Richmond cops accused of ‘tubing’ security guard

2012-01-20 00:00

ALLEGATIONS of intimidation and assault have been levelled against the Richmond police after an early morning raid on Wednesday morning left a security guard severely beaten.

Mzothule Shange, who works for a security company, was on guard duty when four police vehicles arrived and detained him over an illegal firearm charge.

“They then went with me to my girlfriend’s house and after carrying out a comprehensive search, did not find what they were looking for,” said Shange.

Police then went to his house where they forcefully entered the property and again carried out another search where they didn’t find a firearm. Shange lives on the property of a well-known elderly Richmond resident with a number of other people who work for the property owner.

These people asked the police, who are known to them, why he was being detained.

Shange’s employer, who asked not to be named, told The Witness that events then took an ugly turn.

After the two unproductive searches, the police took Shange into the Inhlazuka Forest where they allegedly severely assaulted him and intimidated him, tactics similar to those used during apartheid days, said the employer.

“From what he told me they did to him, it was clear that the police used an intimidation technique called tubing on Shange.

“This is when you take a device and put it over the victims head to suffocate them.

“Just before the victim passes out they stop the process and continue questioning him.
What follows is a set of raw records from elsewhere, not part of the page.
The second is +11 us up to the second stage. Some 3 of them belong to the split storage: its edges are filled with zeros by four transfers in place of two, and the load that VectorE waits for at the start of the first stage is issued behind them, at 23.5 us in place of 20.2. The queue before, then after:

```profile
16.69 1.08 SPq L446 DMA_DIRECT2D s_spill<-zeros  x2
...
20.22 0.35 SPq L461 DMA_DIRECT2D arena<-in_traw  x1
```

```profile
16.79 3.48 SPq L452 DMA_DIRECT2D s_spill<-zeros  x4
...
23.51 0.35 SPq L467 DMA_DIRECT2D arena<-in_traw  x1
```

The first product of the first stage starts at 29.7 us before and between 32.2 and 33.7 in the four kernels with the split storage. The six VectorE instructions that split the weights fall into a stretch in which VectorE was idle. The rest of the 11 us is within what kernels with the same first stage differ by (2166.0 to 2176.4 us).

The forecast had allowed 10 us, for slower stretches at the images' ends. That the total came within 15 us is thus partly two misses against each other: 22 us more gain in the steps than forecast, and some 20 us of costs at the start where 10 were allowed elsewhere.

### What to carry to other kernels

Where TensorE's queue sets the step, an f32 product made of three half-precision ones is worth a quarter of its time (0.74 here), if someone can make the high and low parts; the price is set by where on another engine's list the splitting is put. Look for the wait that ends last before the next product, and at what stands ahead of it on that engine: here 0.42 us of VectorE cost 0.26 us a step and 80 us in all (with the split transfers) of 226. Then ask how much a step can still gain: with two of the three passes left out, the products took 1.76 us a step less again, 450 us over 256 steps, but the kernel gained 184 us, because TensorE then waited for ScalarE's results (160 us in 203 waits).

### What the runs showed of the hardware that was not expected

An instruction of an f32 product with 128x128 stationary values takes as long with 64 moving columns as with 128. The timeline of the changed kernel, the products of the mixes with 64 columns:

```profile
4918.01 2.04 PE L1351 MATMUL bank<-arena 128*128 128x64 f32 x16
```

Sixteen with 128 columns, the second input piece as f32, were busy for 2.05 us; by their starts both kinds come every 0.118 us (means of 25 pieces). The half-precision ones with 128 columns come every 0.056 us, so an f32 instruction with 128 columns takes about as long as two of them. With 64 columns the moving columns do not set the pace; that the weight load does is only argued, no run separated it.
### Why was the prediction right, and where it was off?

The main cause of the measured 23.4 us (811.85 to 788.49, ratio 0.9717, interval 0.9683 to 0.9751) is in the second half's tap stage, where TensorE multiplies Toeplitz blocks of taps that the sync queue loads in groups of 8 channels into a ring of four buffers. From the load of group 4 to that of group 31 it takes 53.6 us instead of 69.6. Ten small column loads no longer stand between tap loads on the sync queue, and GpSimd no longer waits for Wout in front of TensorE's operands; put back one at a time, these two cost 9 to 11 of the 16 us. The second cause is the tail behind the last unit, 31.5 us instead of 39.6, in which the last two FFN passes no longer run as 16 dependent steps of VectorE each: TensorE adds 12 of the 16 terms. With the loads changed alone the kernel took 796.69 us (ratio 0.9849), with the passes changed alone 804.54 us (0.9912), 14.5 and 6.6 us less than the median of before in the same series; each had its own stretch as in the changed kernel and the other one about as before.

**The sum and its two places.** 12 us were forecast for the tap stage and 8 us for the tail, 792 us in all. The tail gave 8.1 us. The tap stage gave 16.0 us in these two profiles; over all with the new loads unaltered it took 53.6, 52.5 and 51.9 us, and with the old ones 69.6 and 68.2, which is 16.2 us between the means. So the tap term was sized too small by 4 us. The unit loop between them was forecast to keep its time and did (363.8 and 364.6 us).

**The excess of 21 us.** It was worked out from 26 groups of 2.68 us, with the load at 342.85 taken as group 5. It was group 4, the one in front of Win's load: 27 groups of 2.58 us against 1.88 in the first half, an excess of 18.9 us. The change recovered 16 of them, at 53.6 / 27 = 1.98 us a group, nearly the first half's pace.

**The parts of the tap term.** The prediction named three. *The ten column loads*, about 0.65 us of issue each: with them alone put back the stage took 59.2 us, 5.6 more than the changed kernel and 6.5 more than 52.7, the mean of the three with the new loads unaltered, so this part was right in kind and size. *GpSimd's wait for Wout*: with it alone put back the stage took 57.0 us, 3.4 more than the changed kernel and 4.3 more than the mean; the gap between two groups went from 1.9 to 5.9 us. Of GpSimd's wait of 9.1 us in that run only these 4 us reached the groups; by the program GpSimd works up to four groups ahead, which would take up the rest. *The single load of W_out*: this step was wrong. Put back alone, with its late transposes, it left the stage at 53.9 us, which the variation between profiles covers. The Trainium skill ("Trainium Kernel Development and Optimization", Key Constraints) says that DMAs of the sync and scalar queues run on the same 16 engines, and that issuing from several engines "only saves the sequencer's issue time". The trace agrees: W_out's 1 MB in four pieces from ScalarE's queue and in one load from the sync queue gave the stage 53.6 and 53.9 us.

“We thought this type of intimidation by the law died 18 years ago, yet it is still happening today,” said the employer.

After the forest assault, Shange took the police to his parents’ home under duress, where again they searched the house and did not find the firearm in question.

“After that they took him back to the forest where the assault continued. They used the tubing tactic on him again and then gave him a firearm, told him to run and threatened to shoot him if he didn’t give them the information they wanted. He refused to do this,” said the employer.

Shange was returned to his guard post at about 9 am where his employer took him to the hospital.

He added that when they went to the Richmond Police station to open a case, the officers were unhelpful and initially refused to open a case, verbally abusing the employer.

“It was only after we lodged a complaint at the Independent Complaints Directorate [ICD] that Richmond police were helpful.

“After an officer from ICD phoned the station, they opened a case,” said Du Plessis. Police spokesperson Lieutenant Joey Jeevan said the matter was under investigation.

“The SAPS in Richmond is investigating a case of common assault.

“These are serious allegations against members of the South African Police Services and will have to be substantiated and thoroughly investigated.

“On completion of the investigation the members responsible will be charged both criminally and departmentally,” said Jeevan.